We currently do not believe large organisms need to be modeled in that way, although there are a handful who argue there may be small-scale quantum behaviors in the brain.

As in the case of Schrodinger's Cat, any macroscopic object can be put in a superposition of quantum states. The difficult part is to prove it by experiment. The only way to prove that an object is in a superposition of quantum states is to produce a large number of identical objects in the same identical superposition, and perform measurements on all of them. However, it is nearly impossible to force a complex object like a virus - or a cat - into a known quantum state, much less force it into a given superposition of known quantum states; so to produce a large number of such objects that are all in precisely the same superposition of states is, at least with respect to today's technology, effectively impossible.

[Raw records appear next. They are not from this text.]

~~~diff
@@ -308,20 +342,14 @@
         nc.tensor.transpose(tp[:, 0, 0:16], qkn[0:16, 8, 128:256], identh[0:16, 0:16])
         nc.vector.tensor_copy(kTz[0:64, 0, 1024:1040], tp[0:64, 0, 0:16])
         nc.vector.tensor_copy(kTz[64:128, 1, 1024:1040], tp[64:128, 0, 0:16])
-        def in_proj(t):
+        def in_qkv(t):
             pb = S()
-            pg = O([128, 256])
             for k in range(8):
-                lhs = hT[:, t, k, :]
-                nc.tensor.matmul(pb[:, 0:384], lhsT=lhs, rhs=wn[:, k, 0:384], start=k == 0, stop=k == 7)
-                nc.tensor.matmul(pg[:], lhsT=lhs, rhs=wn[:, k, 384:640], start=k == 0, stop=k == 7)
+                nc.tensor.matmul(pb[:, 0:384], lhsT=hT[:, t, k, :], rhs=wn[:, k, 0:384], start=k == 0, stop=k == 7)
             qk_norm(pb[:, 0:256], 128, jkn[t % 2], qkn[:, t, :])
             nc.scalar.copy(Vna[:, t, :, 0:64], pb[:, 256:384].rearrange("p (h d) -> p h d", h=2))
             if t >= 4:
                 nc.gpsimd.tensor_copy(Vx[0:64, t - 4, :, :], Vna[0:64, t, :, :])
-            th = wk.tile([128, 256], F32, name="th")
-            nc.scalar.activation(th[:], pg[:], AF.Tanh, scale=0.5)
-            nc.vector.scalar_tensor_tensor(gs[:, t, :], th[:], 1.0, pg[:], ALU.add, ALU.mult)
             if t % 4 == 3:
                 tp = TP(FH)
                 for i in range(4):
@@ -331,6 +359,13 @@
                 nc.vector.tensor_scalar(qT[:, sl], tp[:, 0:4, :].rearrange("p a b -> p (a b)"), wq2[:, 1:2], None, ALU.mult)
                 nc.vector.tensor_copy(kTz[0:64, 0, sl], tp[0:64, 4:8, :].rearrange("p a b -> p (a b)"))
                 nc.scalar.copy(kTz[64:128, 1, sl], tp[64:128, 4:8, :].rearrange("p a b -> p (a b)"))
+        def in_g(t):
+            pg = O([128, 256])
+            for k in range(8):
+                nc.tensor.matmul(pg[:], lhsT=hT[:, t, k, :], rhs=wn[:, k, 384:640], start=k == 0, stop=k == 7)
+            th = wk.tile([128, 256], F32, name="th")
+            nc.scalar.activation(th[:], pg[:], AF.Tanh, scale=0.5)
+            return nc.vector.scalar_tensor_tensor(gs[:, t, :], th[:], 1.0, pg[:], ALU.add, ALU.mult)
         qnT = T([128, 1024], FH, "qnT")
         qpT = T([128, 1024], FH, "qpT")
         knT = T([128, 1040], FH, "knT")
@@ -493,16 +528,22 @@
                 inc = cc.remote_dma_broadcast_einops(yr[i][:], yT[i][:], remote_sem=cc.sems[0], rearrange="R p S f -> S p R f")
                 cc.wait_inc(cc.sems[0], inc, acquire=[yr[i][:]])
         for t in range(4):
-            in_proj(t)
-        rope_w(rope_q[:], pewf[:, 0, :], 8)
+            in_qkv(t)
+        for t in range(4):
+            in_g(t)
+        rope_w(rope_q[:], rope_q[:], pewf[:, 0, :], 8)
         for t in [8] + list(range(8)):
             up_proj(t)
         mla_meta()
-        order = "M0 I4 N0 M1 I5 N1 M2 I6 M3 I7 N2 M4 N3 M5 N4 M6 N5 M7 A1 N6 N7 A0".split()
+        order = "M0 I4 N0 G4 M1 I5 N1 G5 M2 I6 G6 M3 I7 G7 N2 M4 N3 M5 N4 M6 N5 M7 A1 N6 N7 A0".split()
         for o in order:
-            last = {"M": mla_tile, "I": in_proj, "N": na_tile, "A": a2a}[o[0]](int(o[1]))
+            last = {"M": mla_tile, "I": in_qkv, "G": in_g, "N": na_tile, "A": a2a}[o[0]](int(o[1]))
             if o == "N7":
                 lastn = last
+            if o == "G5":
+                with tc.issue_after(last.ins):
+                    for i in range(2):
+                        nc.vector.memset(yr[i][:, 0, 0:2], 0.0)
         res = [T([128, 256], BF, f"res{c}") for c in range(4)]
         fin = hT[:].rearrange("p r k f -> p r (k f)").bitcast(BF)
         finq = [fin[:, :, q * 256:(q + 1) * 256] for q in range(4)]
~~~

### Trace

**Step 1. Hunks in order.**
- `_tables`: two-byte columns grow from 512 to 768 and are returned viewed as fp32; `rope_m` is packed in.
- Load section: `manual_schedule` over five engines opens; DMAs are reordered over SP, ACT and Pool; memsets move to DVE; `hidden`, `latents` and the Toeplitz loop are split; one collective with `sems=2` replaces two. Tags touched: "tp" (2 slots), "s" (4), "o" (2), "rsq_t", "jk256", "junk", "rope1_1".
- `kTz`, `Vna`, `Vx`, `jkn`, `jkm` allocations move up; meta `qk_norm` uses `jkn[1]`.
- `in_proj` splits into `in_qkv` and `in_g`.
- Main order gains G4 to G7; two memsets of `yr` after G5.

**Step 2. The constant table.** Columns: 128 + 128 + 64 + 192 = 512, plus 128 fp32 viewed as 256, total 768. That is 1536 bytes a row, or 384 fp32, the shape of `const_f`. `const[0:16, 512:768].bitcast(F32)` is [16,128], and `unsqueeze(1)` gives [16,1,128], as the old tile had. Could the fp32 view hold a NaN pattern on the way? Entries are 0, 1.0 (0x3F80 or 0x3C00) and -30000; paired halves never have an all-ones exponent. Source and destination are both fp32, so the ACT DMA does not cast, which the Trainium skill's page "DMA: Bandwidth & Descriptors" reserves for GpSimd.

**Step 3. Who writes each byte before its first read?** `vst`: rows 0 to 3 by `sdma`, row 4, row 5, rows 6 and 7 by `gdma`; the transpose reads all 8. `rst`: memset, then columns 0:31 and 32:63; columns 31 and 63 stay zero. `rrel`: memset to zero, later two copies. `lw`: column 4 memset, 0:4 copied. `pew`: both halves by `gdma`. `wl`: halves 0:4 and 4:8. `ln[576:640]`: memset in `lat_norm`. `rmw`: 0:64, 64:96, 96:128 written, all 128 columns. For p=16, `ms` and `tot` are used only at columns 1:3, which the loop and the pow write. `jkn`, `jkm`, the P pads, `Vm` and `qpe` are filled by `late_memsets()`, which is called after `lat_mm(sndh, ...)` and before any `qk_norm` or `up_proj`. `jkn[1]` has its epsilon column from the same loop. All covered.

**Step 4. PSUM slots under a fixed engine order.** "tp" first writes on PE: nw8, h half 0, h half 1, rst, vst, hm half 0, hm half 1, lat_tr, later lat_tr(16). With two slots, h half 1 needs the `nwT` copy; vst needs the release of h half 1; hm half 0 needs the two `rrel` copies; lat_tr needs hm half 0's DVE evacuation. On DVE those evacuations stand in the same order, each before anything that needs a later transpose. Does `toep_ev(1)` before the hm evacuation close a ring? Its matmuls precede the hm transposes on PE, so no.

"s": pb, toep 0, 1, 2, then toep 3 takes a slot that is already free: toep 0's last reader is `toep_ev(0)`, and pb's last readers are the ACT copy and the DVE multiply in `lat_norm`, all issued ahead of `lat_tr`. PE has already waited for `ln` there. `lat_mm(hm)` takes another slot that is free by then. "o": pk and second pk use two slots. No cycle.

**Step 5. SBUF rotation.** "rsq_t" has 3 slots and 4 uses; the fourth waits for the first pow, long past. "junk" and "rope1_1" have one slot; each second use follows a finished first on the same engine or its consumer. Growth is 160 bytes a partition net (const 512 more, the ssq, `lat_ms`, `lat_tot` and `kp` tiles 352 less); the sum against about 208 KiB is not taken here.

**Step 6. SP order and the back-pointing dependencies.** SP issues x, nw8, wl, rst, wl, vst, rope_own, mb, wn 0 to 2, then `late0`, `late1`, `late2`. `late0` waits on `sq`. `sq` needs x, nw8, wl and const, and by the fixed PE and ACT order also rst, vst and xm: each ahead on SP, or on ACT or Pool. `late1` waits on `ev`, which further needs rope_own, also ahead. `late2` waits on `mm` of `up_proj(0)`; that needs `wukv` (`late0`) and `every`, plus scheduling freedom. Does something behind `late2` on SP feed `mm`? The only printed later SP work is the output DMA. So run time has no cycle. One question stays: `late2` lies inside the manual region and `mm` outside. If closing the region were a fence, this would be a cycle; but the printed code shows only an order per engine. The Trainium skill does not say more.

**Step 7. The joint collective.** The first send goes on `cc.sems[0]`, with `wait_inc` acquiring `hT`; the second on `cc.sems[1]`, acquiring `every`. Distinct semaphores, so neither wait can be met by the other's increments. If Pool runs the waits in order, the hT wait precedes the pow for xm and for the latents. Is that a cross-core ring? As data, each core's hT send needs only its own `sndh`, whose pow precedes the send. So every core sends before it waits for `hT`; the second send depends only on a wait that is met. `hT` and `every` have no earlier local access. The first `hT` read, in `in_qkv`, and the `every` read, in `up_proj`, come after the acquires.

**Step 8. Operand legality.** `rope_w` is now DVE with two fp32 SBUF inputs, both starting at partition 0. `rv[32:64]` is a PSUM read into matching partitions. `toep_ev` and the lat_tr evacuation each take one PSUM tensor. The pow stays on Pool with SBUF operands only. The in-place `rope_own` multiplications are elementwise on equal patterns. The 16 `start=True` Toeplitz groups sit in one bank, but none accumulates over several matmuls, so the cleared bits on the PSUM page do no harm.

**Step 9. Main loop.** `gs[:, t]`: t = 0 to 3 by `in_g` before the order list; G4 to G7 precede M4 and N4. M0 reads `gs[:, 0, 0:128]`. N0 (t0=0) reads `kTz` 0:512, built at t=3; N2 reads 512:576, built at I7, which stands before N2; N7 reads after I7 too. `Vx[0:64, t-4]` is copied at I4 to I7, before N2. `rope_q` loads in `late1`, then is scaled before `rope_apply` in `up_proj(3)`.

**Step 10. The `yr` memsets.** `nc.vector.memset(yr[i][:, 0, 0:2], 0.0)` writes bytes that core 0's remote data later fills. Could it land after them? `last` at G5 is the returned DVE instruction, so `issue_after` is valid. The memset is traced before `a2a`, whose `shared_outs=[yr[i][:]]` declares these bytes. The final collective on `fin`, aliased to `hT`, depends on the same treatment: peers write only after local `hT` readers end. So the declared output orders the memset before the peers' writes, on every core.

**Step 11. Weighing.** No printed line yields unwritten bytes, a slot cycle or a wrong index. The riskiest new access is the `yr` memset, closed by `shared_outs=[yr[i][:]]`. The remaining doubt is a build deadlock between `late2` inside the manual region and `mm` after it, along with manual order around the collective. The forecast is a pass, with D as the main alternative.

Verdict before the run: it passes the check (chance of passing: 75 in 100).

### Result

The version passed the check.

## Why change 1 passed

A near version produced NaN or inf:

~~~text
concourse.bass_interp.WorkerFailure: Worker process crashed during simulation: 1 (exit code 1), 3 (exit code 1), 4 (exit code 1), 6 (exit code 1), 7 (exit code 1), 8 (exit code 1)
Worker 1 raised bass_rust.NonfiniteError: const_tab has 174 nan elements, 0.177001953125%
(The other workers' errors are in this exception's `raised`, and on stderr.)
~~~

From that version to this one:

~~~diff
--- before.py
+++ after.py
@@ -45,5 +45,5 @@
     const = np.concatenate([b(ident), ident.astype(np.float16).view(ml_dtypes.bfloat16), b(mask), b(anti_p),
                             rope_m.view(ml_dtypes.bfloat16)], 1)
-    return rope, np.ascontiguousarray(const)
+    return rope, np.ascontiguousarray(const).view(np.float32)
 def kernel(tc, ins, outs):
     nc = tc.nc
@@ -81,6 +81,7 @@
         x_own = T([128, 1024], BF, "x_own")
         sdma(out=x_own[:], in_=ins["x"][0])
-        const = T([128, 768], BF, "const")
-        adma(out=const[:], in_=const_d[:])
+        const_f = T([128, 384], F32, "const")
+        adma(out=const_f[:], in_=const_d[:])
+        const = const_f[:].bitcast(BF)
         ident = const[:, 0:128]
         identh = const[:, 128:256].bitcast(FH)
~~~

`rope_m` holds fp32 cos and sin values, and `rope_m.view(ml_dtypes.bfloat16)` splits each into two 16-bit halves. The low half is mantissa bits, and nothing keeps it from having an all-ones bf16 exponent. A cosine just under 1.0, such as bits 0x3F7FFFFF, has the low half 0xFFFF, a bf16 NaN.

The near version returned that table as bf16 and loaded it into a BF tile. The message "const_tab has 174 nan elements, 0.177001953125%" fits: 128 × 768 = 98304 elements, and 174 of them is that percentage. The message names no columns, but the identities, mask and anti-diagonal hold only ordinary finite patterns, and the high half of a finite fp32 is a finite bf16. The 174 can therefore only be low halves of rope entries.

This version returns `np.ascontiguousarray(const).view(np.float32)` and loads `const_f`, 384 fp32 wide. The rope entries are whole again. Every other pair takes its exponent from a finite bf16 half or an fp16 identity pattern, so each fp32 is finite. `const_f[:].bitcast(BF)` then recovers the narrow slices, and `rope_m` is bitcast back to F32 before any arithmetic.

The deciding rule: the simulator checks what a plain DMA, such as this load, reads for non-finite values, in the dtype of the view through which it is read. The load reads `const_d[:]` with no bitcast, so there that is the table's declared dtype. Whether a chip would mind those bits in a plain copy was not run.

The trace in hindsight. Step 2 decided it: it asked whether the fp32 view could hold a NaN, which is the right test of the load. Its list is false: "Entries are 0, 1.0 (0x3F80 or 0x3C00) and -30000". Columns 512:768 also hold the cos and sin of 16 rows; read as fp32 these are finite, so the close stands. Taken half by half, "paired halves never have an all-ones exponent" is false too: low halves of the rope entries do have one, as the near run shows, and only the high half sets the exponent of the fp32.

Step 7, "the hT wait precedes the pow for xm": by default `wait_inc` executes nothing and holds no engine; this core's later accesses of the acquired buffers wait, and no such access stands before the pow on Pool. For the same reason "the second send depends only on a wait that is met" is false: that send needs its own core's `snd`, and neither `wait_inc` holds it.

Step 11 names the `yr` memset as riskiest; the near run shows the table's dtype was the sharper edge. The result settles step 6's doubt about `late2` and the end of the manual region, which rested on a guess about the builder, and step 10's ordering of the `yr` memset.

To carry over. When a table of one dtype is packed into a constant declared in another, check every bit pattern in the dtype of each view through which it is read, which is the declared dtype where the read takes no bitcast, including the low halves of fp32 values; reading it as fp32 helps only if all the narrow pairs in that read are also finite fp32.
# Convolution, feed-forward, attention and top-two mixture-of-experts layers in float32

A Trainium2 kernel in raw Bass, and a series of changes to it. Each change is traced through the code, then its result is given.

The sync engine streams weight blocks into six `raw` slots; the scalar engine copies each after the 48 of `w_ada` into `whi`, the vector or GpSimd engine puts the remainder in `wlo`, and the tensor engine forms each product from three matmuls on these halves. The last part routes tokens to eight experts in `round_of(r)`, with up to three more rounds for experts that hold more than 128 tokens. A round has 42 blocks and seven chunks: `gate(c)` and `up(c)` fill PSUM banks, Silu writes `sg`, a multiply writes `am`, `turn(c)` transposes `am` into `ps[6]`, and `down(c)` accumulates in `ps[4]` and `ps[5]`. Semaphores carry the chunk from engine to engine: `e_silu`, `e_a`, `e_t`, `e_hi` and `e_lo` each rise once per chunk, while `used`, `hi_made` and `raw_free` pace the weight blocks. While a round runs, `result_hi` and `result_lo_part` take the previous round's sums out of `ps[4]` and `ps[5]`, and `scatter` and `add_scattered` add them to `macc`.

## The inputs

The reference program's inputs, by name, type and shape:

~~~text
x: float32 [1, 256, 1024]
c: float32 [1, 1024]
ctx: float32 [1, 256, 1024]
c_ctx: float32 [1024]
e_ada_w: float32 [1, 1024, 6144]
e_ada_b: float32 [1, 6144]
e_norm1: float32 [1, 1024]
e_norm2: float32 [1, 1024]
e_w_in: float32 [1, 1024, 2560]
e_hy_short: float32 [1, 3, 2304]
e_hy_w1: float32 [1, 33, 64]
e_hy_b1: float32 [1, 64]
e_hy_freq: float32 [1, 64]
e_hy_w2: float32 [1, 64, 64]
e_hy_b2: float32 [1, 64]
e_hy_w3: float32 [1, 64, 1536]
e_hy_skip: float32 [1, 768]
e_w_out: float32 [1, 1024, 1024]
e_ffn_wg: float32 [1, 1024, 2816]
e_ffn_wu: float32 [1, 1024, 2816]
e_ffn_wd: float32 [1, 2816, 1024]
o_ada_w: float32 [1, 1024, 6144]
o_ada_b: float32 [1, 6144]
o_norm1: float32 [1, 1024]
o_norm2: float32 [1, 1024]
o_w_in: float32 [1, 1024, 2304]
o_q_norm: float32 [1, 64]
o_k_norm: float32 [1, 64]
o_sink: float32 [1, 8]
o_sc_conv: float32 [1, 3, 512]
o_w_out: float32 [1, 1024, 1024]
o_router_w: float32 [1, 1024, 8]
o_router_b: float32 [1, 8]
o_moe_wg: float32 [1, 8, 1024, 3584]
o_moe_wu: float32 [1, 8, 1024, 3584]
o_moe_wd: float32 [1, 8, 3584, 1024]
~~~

The current mainstream physics hypothesis is that quantum mechanics is the underlying level of reality from which all other physics models/theories emerge.

In this view the answer is yes, ultimately one wavefunction should describe the whole universe theoretically, and some fancy models/theories have evolved based on such a premise, as the many worlds interpretation. So a superposition of two viruses should be in a single wavefunction will show quantum effects.

The difference between model/theory and experiment is that experimental errors limit the ability to measure these quantum effects in the laboratory. Considering that avogadro's number is $$NA = 6.02214076×10^{23} mol{^−1}$$ and our experiments have the accuracy of a few decimal places one does not expect quantum effects to show above nanometer dimensions.

It is true though that quantum effects appear macroscopically in superfluidity and superconductivity. Thus there is speculation about superconductivity in brain,for example. In my opinion this type of research has a better chance of finding quantum mechanical effects with living organisms than experiments with viruses, that are in the region of decoherence as far as our measurements can go.